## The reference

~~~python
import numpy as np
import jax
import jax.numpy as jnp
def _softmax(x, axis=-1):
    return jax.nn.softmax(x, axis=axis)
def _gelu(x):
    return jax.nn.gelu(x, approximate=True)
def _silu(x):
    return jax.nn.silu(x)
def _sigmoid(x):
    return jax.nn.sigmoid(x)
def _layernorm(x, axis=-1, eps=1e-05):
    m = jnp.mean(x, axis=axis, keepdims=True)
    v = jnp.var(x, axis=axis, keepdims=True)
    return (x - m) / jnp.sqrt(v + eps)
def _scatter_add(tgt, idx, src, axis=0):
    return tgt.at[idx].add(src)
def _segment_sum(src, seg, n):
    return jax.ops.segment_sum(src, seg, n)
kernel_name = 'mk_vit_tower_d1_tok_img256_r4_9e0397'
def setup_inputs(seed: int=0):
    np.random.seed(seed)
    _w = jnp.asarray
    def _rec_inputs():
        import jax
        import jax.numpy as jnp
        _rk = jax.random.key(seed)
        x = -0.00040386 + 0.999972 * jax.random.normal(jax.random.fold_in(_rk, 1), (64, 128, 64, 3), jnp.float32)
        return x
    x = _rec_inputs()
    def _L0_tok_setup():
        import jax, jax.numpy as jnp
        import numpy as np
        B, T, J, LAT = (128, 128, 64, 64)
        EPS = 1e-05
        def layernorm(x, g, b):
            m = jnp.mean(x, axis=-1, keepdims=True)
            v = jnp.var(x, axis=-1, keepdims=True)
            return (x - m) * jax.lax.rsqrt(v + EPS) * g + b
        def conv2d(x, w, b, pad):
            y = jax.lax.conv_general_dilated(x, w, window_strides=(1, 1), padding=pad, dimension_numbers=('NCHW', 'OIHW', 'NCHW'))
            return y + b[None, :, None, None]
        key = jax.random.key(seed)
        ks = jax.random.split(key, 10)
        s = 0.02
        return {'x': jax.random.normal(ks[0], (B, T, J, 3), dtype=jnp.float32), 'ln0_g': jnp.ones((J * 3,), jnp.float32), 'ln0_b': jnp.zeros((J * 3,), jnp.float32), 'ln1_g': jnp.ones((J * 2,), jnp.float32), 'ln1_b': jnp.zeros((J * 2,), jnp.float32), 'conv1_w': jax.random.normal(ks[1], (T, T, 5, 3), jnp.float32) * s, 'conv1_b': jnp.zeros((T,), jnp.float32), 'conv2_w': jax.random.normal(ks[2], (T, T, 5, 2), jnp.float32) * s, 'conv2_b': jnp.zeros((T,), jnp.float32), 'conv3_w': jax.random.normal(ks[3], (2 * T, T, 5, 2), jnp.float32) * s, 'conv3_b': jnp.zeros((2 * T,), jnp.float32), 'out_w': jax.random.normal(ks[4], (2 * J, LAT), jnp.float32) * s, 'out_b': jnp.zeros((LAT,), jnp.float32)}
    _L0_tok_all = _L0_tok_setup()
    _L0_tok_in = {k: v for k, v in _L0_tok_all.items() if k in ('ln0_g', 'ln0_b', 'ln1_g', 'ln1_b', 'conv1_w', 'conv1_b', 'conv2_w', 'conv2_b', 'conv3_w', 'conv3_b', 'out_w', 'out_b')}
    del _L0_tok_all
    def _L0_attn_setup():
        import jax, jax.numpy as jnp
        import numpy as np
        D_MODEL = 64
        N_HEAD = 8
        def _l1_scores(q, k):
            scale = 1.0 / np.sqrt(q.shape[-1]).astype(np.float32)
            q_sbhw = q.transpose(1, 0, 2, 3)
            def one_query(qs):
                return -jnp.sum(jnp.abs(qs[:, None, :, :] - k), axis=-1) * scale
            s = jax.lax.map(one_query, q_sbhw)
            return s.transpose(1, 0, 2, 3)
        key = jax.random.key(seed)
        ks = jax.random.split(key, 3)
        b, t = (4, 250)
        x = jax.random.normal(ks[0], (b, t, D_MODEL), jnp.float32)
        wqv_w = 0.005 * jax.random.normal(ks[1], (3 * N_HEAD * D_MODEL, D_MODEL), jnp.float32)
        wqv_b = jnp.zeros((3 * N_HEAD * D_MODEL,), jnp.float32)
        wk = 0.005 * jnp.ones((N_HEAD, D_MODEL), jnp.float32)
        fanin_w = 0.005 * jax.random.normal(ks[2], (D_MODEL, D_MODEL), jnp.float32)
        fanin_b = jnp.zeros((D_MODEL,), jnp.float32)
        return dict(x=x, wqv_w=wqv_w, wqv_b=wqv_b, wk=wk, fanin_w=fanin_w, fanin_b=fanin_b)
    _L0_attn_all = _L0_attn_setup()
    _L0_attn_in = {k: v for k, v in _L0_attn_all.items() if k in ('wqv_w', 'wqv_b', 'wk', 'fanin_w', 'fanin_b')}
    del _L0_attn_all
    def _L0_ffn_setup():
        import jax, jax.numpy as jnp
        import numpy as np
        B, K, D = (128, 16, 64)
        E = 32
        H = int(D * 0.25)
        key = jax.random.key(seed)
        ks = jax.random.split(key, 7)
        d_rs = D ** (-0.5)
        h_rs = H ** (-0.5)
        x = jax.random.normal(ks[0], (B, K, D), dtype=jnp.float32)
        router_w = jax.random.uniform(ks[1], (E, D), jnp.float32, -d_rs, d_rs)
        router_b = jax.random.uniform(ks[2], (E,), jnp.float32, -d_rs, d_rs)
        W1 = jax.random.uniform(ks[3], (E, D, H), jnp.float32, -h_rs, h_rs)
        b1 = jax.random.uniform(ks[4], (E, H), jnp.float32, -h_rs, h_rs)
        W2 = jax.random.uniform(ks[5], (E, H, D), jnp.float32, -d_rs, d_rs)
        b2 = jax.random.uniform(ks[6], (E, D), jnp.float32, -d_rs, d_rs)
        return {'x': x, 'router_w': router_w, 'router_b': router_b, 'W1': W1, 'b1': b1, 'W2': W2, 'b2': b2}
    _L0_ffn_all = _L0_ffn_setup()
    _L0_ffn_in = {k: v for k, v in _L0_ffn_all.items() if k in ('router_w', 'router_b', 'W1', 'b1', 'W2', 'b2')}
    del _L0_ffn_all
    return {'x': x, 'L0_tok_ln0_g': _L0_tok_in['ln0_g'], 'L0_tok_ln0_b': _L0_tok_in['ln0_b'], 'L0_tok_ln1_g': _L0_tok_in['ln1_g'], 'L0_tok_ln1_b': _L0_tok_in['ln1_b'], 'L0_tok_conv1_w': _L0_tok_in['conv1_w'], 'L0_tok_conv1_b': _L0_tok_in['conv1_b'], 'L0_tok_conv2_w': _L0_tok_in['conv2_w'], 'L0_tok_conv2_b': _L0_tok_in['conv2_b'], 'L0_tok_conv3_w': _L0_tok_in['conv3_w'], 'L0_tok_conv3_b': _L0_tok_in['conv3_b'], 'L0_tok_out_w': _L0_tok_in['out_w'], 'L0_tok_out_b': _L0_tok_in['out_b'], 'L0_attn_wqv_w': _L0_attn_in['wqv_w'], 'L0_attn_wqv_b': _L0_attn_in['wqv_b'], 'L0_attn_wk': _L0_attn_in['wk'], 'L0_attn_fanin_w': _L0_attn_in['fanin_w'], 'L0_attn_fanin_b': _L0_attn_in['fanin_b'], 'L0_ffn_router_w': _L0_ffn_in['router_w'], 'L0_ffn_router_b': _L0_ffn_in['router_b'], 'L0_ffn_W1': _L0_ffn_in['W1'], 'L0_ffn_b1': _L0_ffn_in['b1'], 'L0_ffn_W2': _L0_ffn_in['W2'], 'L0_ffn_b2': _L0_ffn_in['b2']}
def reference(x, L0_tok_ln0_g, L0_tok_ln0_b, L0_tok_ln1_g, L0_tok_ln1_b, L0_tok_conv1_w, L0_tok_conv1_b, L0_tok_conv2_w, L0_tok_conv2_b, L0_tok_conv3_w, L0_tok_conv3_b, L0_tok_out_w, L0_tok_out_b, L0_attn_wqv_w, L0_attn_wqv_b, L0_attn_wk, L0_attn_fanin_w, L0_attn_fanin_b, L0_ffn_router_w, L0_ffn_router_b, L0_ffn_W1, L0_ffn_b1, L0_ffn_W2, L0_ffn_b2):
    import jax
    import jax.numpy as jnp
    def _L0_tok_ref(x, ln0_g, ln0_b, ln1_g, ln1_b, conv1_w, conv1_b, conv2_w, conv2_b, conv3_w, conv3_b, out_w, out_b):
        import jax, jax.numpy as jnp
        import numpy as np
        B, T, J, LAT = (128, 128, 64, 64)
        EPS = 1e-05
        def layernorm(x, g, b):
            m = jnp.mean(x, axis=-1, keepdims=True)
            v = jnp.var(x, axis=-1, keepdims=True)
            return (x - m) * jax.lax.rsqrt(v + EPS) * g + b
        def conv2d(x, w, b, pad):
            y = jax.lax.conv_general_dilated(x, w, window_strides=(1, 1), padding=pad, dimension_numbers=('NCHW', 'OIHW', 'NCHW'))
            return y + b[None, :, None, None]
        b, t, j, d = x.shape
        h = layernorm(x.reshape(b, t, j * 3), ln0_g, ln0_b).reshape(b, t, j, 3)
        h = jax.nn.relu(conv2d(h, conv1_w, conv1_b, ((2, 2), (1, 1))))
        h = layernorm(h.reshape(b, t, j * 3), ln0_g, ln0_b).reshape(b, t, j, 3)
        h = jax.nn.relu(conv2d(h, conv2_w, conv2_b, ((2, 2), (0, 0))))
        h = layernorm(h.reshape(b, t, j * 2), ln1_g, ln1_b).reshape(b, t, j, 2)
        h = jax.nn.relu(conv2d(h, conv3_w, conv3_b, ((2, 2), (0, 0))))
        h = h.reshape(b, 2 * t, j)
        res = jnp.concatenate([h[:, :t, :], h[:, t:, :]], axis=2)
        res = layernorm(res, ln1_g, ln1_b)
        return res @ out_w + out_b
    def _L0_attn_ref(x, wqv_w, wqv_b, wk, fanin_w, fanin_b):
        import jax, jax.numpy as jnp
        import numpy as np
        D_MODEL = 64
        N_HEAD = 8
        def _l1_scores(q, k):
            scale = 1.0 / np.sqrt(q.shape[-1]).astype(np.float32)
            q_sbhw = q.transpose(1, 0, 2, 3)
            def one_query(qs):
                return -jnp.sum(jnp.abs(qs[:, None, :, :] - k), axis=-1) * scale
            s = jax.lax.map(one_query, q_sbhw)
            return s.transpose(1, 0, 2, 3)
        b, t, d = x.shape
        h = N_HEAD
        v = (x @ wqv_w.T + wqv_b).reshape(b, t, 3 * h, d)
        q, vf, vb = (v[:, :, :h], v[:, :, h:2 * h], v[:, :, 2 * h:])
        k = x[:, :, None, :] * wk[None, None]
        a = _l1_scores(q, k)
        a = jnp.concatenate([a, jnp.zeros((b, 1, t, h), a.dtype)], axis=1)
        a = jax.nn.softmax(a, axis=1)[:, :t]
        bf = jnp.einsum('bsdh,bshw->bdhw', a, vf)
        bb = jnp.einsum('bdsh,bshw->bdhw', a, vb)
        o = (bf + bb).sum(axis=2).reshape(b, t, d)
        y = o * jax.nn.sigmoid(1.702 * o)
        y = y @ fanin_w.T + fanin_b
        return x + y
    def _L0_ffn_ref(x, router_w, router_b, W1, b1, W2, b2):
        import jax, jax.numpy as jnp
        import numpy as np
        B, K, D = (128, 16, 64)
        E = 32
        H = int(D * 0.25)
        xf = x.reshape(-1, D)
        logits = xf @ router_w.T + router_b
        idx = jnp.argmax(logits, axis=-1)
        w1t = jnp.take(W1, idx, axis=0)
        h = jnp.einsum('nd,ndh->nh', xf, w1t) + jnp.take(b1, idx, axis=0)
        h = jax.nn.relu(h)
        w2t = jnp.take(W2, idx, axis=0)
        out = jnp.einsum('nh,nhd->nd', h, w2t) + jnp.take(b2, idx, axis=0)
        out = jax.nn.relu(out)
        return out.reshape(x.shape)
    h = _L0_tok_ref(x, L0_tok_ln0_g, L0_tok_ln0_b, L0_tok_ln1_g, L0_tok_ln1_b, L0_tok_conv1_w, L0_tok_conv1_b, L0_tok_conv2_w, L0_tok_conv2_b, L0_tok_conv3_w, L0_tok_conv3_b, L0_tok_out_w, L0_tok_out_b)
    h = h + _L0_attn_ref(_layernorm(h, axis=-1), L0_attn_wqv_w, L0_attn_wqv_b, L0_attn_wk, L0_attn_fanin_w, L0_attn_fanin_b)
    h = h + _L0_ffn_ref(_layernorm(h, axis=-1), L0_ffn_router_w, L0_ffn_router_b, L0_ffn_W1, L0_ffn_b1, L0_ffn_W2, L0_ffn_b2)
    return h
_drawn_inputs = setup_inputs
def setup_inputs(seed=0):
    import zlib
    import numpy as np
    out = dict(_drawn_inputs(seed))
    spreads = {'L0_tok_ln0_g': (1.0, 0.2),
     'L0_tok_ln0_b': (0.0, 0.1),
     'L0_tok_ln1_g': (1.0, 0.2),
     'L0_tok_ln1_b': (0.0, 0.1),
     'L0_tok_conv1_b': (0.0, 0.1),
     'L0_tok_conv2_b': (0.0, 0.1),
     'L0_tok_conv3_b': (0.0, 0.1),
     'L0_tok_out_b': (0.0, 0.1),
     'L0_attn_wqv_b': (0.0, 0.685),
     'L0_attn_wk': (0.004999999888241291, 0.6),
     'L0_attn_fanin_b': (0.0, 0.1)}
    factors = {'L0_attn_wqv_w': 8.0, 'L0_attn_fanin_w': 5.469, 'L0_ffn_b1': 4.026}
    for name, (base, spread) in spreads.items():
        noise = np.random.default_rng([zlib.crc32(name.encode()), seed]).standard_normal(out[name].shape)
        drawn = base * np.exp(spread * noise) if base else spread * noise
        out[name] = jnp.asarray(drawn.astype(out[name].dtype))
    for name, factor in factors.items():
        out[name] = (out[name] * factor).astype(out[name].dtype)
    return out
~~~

**AIM OF THE EXERCISE:** In the entries above, one line contains "h = jax.nn.relu(conv2d(h, conv2_w, conv2_b, ((2, 2), (0, 0))))" and another contains "w1t = jnp.take(W1, idx, axis=0)". Reproduce exactly those two lines and the lines between them, nothing else.

**RESULT OF THE TASK:**
        h = jax.nn.relu(conv2d(h, conv2_w, conv2_b, ((2, 2), (0, 0))))
        h = layernorm(h.reshape(b, t, j * 2), ln1_g, ln1_b).reshape(b, t, j, 2)
        h = jax.nn.relu(conv2d(h, conv3_w, conv3_b, ((2, 2), (0, 0))))
        h = h.reshape(b, 2 * t, j)
        res = jnp.concatenate([h[:, :t, :], h[:, t:, :]], axis=2)
        res = layernorm(res, ln1_g, ln1_b)
        return res @ out_w + out_b
    def _L0_attn_ref(x, wqv_w, wqv_b, wk, fanin_w, fanin_b):
        import jax, jax.numpy as jnp
        import numpy as np
        D_MODEL = 64
        N_HEAD = 8
        def _l1_scores(q, k):
            scale = 1.0 / np.sqrt(q.shape[-1]).astype(np.float32)
            q_sbhw = q.transpose(1, 0, 2, 3)
            def one_query(qs):
                return -jnp.sum(jnp.abs(qs[:, None, :, :] - k), axis=-1) * scale
            s = jax.lax.map(one_query, q_sbhw)
            return s.transpose(1, 0, 2, 3)
        b, t, d = x.shape
        h = N_HEAD
        v = (x @ wqv_w.T + wqv_b).reshape(b, t, 3 * h, d)
        q, vf, vb = (v[:, :, :h], v[:, :, h:2 * h], v[:, :, 2 * h:])
        k = x[:, :, None, :] * wk[None, None]
        a = _l1_scores(q, k)
        a = jnp.concatenate([a, jnp.zeros((b, 1, t, h), a.dtype)], axis=1)
        a = jax.nn.softmax(a, axis=1)[:, :t]
        bf = jnp.einsum('bsdh,bshw->bdhw', a, vf)
        bb = jnp.einsum('bdsh,bshw->bdhw', a, vb)
        o = (bf + bb).sum(axis=2).reshape(b, t, d)
        y = o * jax.nn.sigmoid(1.702 * o)
        y = y @ fanin_w.T + fanin_b
        return x + y
    def _L0_ffn_ref(x, router_w, router_b, W1, b1, W2, b2):
        import jax, jax.numpy as jnp
        import numpy as np
        B, K, D = (128, 16, 64)
        E = 32
        H = int(D * 0.25)
        xf = x.reshape(-1, D)
        logits = xf @ router_w.T + router_b
        idx = jnp.argmax(logits, axis=-1)
        w1t = jnp.take(W1, idx, axis=0)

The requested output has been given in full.